Dear Bump, there’s not a lot left to know about you. We know your sex and now, according to your mum, you have ears. To which, all I can say is: could you listen to your mum and stop knocking lumps out of her at all hours of the day. I’m starting to think you’ve got RockBand: The Uterus Version with the amount of thrashing about you’re doing in there. I mean play fair, your mum stopped using the home ultrasound kit listening to you after I pointed out that you were a baby and not an internal iPod (not that she had the headphones on a lot or anything) so return the kindness.

Having said that, I wonder if you’re doing morse code and asking your mum to change the channel on TV because – even though you’ve only existed for five or so months – you’re hearing all the same jokes from the constant reruns of Friends on E4 that your mum has on as background noise kinda constantly. (Not that the show is on much but the six characters are pretty much screenburnt into the TV now. Kinda strange watching Troy and wondering why the ghosts of Chandler and Joey are flanking Brad Pitt into battle.)

I swear if your first words are “he was on a break” there’s going to be issues…

Dear Daughter 18/1/10: Dad trumps Disney

Dear Daughter, you are a little sook but I love you dearly for it.

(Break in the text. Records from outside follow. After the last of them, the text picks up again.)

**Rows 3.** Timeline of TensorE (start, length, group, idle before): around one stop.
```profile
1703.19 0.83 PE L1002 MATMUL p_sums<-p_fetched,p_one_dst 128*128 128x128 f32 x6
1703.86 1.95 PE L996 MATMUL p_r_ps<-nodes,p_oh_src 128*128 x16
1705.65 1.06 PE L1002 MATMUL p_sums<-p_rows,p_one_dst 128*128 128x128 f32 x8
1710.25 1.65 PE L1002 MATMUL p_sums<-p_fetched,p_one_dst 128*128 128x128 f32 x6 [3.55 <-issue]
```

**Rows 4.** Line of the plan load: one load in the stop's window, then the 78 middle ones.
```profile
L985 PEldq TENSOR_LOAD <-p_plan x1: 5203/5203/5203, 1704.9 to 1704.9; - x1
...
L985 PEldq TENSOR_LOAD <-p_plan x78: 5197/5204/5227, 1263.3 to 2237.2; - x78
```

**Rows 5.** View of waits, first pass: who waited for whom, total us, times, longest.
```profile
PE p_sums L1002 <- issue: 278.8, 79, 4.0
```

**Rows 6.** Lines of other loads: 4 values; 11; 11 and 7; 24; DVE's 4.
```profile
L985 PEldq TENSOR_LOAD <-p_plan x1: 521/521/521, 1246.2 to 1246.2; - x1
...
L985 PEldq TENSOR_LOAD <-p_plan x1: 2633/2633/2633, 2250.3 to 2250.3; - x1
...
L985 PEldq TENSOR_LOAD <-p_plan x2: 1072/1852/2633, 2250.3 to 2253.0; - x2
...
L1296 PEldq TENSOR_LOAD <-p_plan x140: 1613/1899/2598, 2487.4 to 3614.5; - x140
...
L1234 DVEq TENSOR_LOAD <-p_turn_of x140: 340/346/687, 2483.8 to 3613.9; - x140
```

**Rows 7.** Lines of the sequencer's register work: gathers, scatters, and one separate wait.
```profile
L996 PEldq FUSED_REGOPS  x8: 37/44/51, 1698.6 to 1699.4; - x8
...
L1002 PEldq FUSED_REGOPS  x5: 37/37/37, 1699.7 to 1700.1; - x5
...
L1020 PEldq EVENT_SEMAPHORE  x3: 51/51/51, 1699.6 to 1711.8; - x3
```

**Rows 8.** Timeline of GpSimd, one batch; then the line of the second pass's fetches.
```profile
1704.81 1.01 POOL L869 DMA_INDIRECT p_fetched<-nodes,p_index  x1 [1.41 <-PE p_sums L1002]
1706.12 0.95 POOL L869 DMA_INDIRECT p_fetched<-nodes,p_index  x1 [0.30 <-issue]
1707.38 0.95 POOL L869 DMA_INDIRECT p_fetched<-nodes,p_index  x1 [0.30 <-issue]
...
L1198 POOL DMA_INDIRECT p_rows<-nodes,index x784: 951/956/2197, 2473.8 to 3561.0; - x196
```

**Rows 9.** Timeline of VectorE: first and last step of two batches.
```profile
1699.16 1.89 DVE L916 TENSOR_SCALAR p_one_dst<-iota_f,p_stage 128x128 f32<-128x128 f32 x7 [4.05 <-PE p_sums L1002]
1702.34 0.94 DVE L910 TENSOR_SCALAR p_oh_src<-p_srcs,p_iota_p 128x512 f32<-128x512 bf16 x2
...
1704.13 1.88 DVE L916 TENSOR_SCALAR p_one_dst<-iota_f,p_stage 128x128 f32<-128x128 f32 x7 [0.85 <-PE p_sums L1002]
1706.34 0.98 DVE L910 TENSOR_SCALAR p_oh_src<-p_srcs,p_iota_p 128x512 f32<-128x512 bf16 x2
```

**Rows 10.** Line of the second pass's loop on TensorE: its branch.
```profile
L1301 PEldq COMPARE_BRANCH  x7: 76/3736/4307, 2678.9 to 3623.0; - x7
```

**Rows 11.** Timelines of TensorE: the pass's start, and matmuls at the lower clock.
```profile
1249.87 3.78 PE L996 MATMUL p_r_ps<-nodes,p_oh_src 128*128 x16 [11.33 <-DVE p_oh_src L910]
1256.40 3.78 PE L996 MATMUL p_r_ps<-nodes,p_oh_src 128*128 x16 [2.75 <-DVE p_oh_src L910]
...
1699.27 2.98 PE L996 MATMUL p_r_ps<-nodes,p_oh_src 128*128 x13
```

After writing about your love of your inflatable Disney High School Musical bed your mum and I were concerned about you sleeping in it every night – and you certainly didn’t like me reminding you that it was for travel or guests. But at bedtime you pulled out a classic line that guarantees you a trip to the bear-making shop soon (or perhaps even a trying to arrange at least one of the holidays you want this year*): “Can’t get cuddles off Dadda in Disney bed. Go into big bed to get cuddles from Dadda as Dadda cuddles best.”

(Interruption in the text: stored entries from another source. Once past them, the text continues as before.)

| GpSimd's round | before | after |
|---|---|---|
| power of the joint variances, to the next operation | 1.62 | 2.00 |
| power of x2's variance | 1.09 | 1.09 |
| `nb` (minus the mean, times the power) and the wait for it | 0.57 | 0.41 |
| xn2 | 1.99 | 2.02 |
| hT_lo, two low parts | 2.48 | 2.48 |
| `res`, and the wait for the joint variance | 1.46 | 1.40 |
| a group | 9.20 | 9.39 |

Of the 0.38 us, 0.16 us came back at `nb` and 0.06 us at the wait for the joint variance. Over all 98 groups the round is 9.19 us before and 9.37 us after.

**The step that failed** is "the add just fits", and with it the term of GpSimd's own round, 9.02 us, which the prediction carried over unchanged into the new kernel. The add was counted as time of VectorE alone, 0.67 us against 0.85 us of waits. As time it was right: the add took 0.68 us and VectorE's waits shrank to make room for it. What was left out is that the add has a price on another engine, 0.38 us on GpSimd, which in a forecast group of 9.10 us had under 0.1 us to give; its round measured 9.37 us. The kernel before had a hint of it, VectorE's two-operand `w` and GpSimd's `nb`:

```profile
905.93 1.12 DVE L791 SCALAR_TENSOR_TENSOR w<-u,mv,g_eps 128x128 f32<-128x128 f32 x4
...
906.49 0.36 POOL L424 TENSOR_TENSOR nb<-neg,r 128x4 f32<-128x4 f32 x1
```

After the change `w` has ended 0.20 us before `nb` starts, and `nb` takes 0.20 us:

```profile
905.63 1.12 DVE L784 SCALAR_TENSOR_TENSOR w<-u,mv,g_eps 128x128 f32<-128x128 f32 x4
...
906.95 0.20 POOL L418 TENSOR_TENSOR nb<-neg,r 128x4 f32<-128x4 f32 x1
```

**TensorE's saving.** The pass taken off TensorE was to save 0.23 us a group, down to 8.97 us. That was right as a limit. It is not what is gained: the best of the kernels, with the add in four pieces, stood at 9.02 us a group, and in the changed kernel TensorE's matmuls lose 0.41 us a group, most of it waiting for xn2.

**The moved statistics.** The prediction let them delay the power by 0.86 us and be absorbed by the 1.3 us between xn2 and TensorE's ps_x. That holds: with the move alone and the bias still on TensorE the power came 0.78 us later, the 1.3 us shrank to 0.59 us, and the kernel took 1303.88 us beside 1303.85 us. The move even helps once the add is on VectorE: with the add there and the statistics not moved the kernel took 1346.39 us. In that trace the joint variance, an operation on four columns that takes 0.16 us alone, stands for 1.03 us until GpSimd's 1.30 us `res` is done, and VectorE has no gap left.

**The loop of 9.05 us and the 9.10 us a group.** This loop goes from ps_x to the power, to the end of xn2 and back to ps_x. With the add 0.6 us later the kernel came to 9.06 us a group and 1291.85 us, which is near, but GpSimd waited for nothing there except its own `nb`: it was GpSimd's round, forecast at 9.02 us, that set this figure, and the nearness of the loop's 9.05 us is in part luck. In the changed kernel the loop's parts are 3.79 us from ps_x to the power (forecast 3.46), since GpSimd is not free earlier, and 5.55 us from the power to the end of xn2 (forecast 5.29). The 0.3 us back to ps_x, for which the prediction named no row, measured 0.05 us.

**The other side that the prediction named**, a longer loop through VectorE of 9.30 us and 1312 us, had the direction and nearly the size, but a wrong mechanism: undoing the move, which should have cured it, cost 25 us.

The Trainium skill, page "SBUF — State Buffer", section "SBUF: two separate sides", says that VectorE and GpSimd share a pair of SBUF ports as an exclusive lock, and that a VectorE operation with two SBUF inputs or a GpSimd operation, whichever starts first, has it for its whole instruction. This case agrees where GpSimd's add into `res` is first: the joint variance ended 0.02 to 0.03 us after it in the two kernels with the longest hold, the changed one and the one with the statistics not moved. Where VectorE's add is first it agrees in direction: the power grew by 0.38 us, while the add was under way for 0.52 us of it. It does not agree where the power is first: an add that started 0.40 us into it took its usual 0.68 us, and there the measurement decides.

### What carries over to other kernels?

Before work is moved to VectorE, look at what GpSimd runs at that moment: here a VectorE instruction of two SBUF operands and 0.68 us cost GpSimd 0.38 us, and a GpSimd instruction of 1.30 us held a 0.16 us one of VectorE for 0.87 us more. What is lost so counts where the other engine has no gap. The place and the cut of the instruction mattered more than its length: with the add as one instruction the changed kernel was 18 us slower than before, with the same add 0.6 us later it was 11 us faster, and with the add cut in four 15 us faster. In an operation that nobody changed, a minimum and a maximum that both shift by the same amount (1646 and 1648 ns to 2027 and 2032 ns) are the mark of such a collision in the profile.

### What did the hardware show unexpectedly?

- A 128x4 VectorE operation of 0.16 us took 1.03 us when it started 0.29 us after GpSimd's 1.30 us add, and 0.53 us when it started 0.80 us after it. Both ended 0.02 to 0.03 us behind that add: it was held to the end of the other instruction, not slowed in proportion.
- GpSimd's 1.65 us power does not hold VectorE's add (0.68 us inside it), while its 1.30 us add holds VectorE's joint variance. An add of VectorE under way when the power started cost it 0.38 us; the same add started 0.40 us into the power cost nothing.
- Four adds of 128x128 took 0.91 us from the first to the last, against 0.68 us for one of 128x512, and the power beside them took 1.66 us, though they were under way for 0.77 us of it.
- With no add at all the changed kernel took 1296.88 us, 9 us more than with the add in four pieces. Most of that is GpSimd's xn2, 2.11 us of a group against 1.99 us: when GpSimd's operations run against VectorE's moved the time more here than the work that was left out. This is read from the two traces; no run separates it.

You even managed to sound sincere.

Sleep tight.

* Madam’s 2010 holiday requests: Back to Florida to DisneyWorld and Universal (if I could squeeze in the last NASA Space Shuttle launch I wonder if this could count as educational?), Portaventura again too and weekends at Alton Towers and Blackpool. Not asking much…

Dear Daughter 14/1/10: If Disney made cardboard boxes you would say they were the best

Sometimes you really surprise me. There you are, with a ridiculous amount of toys from Xmas – there’s stuff you’re still opening (though I never thought Guess Who would have been an early favourite present) and what’s your current favourite? A High School Musical blow-up bed. A bed. You would think you slept on the floor every night or something.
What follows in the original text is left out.